Was früher hieß „dafür kaufe ich lieber ein SaaS” heißt heute oft „das schreibe ich heute Abend selbst.” Du wirst beobachten, wie drastisch sich der Software-Markt verändern wird. Bereits heute bleibt es den Platzhirschen nicht aus KI-Start-ups aufzukaufen, weil sie Angst davor haben, von ihnen überholt zu werden. Das ist keine Vision, das ist Status Quo.
Was ich nicht selbst baue
Damit das nicht missverständlich klingt — meine Liste der Dinge, die ich niemals selbst baue:
- Zahlungsabwicklung (Mollie / Stripe)
- Mail-Versand (Brevo)
- Datenbank-Hosting (PostreSQL ohne Supabase)
- DNS, SSL, CDN-Layer (Traefik, Caddy, Let’s Encrypt)

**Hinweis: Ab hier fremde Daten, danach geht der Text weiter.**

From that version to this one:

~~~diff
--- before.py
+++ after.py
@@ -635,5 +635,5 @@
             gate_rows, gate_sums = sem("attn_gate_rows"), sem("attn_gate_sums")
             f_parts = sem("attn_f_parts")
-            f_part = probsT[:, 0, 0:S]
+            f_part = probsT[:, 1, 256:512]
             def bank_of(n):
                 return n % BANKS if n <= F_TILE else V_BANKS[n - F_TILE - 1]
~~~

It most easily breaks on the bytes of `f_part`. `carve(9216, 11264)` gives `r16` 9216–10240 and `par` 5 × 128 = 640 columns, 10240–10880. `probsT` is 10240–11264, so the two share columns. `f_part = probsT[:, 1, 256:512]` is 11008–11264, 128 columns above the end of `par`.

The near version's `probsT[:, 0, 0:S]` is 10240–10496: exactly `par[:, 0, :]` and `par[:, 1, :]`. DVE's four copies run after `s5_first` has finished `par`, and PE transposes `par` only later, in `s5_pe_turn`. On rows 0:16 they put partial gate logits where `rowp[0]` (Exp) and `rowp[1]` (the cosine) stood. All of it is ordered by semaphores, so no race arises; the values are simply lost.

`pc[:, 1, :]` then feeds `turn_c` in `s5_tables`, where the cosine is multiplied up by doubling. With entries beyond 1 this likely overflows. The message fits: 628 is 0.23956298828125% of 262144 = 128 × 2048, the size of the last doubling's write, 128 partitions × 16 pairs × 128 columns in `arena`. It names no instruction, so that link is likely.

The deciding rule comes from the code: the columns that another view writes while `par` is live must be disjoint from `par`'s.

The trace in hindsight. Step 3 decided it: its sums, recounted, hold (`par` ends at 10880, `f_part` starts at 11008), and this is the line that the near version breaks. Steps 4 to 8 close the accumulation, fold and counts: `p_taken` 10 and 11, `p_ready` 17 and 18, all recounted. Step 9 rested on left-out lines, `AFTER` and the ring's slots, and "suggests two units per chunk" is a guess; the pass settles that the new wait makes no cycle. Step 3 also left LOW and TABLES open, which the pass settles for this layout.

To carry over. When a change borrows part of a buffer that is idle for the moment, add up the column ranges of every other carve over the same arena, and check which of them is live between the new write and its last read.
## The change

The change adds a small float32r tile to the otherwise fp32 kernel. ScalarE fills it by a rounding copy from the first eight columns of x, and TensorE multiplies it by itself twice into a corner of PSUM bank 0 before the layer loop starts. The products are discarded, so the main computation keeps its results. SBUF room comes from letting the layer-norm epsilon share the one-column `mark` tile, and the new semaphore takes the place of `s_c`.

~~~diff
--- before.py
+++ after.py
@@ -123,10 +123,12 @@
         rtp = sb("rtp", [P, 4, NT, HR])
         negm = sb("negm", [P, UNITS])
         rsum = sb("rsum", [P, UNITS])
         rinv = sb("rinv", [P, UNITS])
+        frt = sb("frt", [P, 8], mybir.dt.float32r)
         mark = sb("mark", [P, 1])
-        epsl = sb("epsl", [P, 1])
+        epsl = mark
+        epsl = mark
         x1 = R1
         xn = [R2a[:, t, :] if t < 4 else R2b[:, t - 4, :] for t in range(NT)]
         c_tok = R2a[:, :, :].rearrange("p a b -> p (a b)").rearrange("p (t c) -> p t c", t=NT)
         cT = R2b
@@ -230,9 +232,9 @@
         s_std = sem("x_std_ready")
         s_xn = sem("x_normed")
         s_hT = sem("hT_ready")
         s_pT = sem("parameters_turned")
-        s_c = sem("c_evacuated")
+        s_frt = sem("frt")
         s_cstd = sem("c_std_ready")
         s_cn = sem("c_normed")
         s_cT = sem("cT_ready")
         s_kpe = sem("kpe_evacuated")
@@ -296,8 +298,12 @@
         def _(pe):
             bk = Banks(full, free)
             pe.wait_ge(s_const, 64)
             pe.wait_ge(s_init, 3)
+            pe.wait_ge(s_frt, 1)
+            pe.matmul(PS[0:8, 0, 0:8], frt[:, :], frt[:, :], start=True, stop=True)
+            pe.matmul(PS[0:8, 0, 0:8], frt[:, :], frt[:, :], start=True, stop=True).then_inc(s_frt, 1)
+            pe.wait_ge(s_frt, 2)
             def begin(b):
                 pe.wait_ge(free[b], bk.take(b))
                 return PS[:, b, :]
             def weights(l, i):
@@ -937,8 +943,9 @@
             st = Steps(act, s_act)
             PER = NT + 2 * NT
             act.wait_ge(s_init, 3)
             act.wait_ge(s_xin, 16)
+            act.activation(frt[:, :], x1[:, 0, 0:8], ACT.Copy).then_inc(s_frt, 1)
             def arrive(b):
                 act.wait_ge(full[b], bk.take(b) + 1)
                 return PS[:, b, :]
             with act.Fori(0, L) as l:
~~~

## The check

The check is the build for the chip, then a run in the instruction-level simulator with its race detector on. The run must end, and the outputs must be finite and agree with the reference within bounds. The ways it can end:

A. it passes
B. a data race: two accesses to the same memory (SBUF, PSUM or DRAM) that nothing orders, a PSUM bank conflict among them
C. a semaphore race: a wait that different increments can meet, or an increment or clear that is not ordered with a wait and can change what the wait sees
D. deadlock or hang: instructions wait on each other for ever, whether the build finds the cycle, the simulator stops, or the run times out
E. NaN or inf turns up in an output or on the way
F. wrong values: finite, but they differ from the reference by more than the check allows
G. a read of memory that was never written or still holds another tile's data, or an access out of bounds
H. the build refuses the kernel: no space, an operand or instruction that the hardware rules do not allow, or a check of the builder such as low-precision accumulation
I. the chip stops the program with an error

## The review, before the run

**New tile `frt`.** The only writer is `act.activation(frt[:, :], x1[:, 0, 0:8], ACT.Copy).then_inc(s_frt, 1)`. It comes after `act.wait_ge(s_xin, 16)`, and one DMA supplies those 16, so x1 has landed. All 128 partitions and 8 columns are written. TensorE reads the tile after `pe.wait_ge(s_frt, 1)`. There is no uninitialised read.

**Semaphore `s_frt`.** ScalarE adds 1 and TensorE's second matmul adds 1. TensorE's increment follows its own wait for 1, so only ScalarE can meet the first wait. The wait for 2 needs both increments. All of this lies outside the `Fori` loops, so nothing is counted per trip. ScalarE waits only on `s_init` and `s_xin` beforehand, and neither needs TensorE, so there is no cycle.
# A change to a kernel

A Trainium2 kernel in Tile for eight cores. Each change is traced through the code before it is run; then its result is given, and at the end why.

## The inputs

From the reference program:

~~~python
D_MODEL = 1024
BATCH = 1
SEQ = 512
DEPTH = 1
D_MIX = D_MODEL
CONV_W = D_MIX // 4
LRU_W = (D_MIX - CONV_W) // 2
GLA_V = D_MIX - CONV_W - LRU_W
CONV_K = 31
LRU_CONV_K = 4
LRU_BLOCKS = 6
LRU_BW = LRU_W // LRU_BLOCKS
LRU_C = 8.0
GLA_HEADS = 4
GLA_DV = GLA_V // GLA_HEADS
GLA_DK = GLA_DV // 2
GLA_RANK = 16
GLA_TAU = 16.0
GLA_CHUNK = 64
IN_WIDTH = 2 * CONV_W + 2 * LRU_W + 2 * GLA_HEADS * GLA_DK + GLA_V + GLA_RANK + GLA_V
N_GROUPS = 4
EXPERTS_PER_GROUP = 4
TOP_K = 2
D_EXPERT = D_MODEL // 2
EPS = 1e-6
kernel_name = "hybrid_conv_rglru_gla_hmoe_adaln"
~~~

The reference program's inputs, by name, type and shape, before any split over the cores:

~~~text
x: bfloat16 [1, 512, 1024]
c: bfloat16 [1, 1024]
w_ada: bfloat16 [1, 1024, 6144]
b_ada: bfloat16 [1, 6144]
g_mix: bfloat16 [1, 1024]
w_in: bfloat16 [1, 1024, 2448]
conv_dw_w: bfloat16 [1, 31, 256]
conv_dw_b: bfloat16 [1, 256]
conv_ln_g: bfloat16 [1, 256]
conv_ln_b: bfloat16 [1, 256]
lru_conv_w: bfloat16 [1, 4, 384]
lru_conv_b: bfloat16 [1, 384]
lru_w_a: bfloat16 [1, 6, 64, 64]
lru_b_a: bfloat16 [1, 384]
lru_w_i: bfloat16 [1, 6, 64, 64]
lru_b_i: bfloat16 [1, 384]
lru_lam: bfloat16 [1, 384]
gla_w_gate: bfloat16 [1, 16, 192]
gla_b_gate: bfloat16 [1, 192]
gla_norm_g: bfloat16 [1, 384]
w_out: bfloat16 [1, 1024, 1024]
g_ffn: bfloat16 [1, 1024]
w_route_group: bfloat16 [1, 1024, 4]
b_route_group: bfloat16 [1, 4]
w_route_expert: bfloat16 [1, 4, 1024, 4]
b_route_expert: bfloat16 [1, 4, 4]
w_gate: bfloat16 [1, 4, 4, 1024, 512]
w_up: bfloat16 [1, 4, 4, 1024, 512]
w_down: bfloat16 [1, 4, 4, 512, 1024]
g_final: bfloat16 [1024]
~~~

- Auth-Cores (Supabase Auth, OAuth)
Alles, wo Sicherheit, Compliance oder Skalierung in der Lieferkette stecken — das baut man nicht selbst. Da kauft man die Bausteine und steckt sie nach den eigenen Bedürfnissen zusammen.
Was ich dir mitgebe
Wenn du als Selbstständige:r das nächste Mal über ein neues Tool-Abo nachdenkst, frage dich:
- Brauche ich das Tool oder den Workflow, den es ermöglicht? Workflows kannst du oft schneller selbst zusammensetzen.
- Wie sieht mein Stack in 12 Monaten aus, wenn ich das jetzt abonniere? Tools, die du heute hinzufügst, bekommst du selten wieder los.
- Habe ich die Daten unter Kontrolle? Wenn der Anbieter morgen pleite geht — sind meine Kunden weg?
Ich werde an anderer Stelle konkrete Beispiele zeigen — wie ich meinen Konfigurator gebaut habe, was meinen Customer-Portal eine Woche statt drei Monate gekostet hat, warum mein Buchungssystem nicht Calendly heißt.
Bis dahin: zähle deine Abos. Du wirst dich erschrecken.